Тот, кто врага поразит, для меня карфагенянин будет, Кто б он ни был, откуда бы род свой ни вел [2712] .

Последнему обстоятельству полководцы не придают и никогда не придавали значения. Поэтому они и делали согражданами мужей, храбрых во всех отношениях, и очень часто доблесть незнатных предпочитали бездеятельности знати.

(XXIII, 52) Вот как великие полководцы и мудрейшие люди, прославленные мужи толковали право и договоры. Приведу и суждение судей, рассматривавших такого рода дела; приведу суждение всего римского народа; приведу и добросовестнейшее и мудрейшее суждение сената. Когда судьи не скрывали и открыто говорили, какой приговор они, на основании Папиева закона, намеревались вынести Марку Кассию, чьего возвращения в их гражданство требовали мамертинцы, то мамертинцы отказались от дела, начатого ими официально. Многие лица из свободных и связанных с нами договором независимых и союзных народов были приняты в число наших граждан, но никто из них никогда не был обвинен по поводу прав гражданства — ни на основании того, что народ не «давал согласия», ни на основании того, что праву перемены гражданства препятствовал союзный договор. Осмелюсь также утверждать, что еще никогда не был осужден человек, о котором было известно, что он получил гражданство от нашего полководца.

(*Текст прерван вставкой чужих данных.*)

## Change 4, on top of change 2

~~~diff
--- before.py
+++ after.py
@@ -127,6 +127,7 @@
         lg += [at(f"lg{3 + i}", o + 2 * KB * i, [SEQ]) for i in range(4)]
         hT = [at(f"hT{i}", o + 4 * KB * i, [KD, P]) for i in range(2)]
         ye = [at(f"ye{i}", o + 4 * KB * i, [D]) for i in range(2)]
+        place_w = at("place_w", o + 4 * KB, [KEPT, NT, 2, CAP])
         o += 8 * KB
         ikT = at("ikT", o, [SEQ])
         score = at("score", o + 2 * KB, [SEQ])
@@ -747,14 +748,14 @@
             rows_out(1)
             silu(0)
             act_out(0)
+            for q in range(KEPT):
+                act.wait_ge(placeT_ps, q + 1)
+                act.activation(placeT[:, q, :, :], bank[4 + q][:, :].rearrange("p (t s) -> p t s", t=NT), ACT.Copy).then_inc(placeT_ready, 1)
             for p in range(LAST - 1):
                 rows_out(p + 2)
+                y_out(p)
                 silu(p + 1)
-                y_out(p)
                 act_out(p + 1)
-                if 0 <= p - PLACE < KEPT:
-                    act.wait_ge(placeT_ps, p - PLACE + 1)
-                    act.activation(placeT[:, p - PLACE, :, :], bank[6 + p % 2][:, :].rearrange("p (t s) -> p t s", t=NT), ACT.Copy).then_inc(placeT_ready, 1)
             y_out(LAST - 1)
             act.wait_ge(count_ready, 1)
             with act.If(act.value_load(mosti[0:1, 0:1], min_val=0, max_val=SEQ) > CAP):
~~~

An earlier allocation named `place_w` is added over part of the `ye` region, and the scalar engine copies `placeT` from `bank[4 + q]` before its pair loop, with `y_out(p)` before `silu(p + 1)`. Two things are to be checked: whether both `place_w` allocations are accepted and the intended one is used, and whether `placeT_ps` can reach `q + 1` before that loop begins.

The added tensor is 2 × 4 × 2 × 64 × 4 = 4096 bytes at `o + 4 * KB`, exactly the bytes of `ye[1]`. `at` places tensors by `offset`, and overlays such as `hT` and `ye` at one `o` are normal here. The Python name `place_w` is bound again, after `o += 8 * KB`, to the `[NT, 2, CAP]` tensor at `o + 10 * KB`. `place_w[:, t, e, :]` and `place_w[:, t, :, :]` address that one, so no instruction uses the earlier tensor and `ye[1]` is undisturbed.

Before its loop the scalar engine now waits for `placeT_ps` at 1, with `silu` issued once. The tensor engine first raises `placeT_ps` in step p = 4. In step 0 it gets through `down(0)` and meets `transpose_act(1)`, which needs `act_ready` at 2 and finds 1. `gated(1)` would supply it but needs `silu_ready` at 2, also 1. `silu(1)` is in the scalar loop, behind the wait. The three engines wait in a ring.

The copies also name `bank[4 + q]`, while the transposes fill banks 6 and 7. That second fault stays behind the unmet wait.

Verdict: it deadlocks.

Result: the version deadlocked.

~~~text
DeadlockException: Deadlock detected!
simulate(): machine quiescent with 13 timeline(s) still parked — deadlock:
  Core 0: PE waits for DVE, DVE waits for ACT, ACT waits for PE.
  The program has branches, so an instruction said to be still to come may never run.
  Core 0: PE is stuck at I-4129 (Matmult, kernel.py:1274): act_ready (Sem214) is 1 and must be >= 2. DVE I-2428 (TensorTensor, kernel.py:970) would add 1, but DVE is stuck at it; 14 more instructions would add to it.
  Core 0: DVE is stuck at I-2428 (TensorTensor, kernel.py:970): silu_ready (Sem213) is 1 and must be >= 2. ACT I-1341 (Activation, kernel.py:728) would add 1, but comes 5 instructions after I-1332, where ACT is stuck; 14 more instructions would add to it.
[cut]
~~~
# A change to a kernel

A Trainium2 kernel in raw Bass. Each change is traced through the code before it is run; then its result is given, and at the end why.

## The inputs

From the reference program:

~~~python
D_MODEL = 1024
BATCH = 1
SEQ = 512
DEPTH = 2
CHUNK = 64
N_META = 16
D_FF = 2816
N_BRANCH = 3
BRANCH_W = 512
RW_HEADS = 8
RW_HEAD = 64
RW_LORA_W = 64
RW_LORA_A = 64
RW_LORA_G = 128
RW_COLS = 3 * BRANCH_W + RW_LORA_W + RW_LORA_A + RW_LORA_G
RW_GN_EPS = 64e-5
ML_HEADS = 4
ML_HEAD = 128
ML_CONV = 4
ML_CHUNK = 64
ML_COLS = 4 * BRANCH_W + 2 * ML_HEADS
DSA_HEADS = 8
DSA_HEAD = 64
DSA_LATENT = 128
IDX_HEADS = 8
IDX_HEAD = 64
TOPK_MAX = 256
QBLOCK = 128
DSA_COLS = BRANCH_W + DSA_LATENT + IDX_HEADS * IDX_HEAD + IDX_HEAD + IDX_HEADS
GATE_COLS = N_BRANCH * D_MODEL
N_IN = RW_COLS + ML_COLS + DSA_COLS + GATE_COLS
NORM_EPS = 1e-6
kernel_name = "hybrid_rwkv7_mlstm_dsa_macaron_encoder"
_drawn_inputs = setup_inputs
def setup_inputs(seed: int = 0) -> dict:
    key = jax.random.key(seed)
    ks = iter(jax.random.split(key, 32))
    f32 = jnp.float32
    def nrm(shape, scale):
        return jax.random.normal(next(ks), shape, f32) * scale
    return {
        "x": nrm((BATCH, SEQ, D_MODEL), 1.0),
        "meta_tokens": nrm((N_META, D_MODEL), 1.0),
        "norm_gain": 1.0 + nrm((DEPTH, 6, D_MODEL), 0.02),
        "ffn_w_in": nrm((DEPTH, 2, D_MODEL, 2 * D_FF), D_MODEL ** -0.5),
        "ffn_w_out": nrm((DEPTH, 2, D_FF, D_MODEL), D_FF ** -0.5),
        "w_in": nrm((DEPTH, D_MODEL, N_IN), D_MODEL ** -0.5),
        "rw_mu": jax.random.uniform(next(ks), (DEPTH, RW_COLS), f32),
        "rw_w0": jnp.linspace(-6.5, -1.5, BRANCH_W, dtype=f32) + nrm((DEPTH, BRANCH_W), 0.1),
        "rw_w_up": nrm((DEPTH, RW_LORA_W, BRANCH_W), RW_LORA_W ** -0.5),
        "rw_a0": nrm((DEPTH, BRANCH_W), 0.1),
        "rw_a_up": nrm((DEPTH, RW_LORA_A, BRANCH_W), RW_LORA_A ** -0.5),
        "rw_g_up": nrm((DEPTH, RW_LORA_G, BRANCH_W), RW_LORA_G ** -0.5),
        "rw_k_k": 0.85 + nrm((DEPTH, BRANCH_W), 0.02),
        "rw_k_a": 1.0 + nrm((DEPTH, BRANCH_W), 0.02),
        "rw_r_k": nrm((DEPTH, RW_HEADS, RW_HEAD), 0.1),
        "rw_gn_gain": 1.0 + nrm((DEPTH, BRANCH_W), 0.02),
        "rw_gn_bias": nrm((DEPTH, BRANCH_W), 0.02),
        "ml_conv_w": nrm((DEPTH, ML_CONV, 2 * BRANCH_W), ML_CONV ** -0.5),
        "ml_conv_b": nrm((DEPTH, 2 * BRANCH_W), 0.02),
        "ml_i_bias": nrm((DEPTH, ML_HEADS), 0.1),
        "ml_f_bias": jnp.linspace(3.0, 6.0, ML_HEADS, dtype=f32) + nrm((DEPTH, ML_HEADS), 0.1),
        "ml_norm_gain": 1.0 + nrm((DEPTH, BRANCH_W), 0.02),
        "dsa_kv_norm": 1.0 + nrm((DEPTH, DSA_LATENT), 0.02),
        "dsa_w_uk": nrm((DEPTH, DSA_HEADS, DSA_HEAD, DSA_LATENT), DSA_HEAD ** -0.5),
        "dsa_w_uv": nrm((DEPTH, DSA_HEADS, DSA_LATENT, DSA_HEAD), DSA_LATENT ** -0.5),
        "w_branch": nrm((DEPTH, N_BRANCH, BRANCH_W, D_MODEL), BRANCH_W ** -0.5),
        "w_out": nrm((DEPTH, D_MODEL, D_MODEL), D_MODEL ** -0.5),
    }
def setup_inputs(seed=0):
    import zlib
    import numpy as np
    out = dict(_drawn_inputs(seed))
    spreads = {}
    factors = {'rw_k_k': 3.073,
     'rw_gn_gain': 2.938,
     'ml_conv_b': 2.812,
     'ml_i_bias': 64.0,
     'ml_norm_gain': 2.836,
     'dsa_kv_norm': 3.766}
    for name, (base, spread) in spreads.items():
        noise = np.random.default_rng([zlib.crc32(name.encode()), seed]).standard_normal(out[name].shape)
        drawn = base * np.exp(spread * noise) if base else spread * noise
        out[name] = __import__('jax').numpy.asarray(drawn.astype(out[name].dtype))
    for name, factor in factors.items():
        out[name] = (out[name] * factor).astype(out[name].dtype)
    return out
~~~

(53) Ознакомьтесь теперь с суждением римского народа, вынесенным им во многих случаях и подтвержденным в важнейших судебных делах. Кто не знает, что в консулат Спурия Кассия и Постума Коминия был заключен союзный договор со всеми латинянами? И даже недавно надпись с его текстом, как мы помним, вырезана на бронзовой колонне позади ростр. Каким образом, в таком случае, после осуждения Тита Целия стал римским гражданином Луций Коссиний из Тибура, отец этого вот римского всадника, честнейшего и виднейшего человека; каким образом, после осуждения Гая Масона, стал римским гражданином происходивший из той же общины Тит Копоний, опять-таки гражданин высшей доблести и достоинства? Его внуков — Тита и Гая Копониев — вы знаете. (54) Или язык и ум могли открыть доступ к правам гражданства, а твердость руки и доблесть этого не могли? Или союзным народам дозволялось совлекать с нас доспехи, а с врагов не дозволялось? Или того, что они могли добывать себе, произнося речи, им достигать, сражаясь, не дозволялось? Или предки наши повелели, чтобы награды обвинителю были больше наград воителю? (XXIV) Но если и при суровейшем Сервилиевом законе первенствовавшие мужи и строжайшие и мудрейшие граждане согласились на то, чтобы такой путь к римскому гражданству был, по повелению римского народа, открыт латинянам, то есть народам, связанным с нами договором, и если право это не было отменено законом Лициния и Муция, да еще и сам род обвинения, и название его, и награда, неразрывная с несчастьем [обвиняемого] сенатора, не могли доставать удовольствия никакому сенатору, никакому благомыслящему, — [если все это так], то следовало ли сомневаться, что там, где вопрос о наградах мог считаться решенным судьями, там и суждения полководцев [тем более] были действительными? Разве мы можем думать, что народы Лация «дали согласие» с Сервилиевым законом или с другими законами, в силу которых для отдельных латинян за то или другое была установлена награда в виде римского гражданства?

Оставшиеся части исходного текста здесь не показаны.